The cause of the allergy was specific blood cells

Do you sneeze the whole flowering season of plants or can not look at a neighbor’s cat without tears, because you are allergic? The researchers found out which part of the immune system you should blame for this.

Recall that allergic reactions are associated with an inadequate immune response of the body to usually benign substances (pollen, mold spores, some products). Guilty of this are representatives of the T-cell group. True, not all.

We will explain that T-cells (or T-lymphocytes) are divided into T-killers and T-helpers. The first task is the destruction of the body’s own cells, either infected with viruses or other pathogenic intracellular agents, or those that are damaged or function incorrectly (for example, tumor cells).

In the meantime, T-helpers regulate the reactions of both congenital and acquired immunity, and also determine the type of response that the body will have on a particular foreign material. These cells do not exhibit cytotoxicity (they can not damage cells) and do not participate in the destruction of infected cells or directly pathogens. Instead, they control the immune response, directing other cells to perform the necessary tasks.

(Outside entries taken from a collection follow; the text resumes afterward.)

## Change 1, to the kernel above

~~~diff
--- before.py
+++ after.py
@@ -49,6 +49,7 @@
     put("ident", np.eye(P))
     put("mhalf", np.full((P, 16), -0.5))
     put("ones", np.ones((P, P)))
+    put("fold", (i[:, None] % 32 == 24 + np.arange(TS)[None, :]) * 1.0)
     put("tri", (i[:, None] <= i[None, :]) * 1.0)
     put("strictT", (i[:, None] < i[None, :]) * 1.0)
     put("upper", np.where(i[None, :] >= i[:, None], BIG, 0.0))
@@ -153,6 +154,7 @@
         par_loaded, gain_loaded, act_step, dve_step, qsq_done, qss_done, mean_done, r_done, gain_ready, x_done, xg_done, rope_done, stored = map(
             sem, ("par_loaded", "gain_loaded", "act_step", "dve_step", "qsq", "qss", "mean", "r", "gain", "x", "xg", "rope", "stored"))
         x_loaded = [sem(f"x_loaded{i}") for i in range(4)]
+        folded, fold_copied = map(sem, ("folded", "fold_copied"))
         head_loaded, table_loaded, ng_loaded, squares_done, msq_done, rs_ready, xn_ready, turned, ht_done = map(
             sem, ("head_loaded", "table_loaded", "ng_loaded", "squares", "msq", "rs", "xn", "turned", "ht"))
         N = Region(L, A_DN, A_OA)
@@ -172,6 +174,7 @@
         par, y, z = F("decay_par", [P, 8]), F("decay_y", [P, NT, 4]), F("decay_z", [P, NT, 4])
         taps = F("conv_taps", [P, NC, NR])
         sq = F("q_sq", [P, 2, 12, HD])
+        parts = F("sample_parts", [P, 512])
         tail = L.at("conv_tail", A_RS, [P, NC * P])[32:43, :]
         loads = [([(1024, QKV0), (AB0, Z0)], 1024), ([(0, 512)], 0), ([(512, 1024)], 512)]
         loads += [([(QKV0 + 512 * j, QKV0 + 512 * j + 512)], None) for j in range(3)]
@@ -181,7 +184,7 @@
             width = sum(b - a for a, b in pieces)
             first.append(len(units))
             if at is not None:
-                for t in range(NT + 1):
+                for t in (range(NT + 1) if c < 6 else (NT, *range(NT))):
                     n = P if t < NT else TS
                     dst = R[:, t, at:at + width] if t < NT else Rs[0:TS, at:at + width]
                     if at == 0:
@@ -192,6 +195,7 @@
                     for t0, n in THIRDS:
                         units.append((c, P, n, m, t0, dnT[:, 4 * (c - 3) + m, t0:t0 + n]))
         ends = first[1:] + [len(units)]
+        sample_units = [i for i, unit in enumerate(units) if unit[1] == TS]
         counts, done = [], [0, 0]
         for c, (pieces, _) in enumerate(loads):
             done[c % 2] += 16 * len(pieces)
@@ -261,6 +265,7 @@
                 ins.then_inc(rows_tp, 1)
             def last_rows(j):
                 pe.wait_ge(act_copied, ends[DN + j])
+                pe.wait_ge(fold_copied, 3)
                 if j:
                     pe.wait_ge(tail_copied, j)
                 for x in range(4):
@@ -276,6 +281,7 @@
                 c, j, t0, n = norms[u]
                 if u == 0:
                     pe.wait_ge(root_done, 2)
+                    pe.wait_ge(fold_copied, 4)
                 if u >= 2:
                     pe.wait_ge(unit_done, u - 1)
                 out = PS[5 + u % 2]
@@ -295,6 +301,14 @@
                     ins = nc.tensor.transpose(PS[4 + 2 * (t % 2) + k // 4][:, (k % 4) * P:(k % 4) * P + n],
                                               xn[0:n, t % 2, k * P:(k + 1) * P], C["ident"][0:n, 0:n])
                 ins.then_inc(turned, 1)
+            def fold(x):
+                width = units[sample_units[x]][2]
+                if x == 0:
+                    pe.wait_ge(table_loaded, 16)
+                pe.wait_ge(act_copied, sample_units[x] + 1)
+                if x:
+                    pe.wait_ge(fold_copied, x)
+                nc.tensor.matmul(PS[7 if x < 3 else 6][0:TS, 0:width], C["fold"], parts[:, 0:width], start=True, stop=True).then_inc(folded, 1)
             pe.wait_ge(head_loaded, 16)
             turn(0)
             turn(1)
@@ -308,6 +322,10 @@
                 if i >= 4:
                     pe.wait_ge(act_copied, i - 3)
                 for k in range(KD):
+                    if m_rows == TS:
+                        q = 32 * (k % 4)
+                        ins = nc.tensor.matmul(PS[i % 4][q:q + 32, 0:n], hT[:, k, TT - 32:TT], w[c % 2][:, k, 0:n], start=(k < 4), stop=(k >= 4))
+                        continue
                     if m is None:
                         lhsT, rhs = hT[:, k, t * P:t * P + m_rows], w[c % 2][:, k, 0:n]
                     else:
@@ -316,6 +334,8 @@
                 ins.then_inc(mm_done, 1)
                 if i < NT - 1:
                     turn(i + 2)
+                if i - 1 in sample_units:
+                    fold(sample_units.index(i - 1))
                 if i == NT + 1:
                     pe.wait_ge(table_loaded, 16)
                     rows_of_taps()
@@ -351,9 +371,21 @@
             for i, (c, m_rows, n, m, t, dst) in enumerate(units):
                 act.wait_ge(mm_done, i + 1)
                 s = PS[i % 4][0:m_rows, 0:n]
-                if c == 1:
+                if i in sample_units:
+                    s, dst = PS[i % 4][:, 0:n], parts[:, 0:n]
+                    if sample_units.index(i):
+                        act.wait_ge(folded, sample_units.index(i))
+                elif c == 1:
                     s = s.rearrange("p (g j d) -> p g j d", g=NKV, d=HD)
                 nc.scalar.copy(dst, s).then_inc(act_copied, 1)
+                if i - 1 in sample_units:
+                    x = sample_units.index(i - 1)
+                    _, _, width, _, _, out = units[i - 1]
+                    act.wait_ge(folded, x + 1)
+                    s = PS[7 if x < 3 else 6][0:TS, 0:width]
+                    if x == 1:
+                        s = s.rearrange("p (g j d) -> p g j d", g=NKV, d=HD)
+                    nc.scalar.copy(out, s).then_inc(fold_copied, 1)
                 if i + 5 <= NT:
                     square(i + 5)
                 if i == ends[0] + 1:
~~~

T cells are “born” from pluripotent hematopoietic stem cells. In an adult, they form in the bone marrow.

T-helpers were just guilty of the appearance of allergic reactions in humans. In the course of his work, biologist Erik Wambre and immunologist William Kwok used blood samples from patients who are allergic to alder pollen.

We will explain that T-helpers recognize the allergen due to special receptors – protein complexes. In addition to “receiving” receptors, T-helpers also have marker proteins.

To mark immune cells in the blood samples of patients reacting to alder pollen, the team added fluorescent proteins known as tetramers of MHC II to them. Thanks to this, the researchers found that one group of T-helpers had more copies of two marker proteins and fewer copies of the other four. Although none of the proteins were “exclusive” for cells, their combination provided a signature that the researchers dubbed as TH2A cells.

When the tests were repeated with the participation of patients who were allergic to a variety of pathogens (including plant pollen and house dust), the same cells were found in their blood samples. At the same time they were absent from the blood of people who do not suffer from allergies. Thus, it became clear that it is the cells of the TH2A type that are responsible for the appearance of allergic reactions in humans.

The authors of the study, published in the edition of Science Translational Medicine, are confident that the findings will help develop new ways to combat allergies.

In particular, if we determine which molecular signals transform T cells into TH2A cells, they can be prevented. It is also planned to create special blood tests that will indicate the presence of “allergy biomarkers” (TH2A-cells) in the blood of people.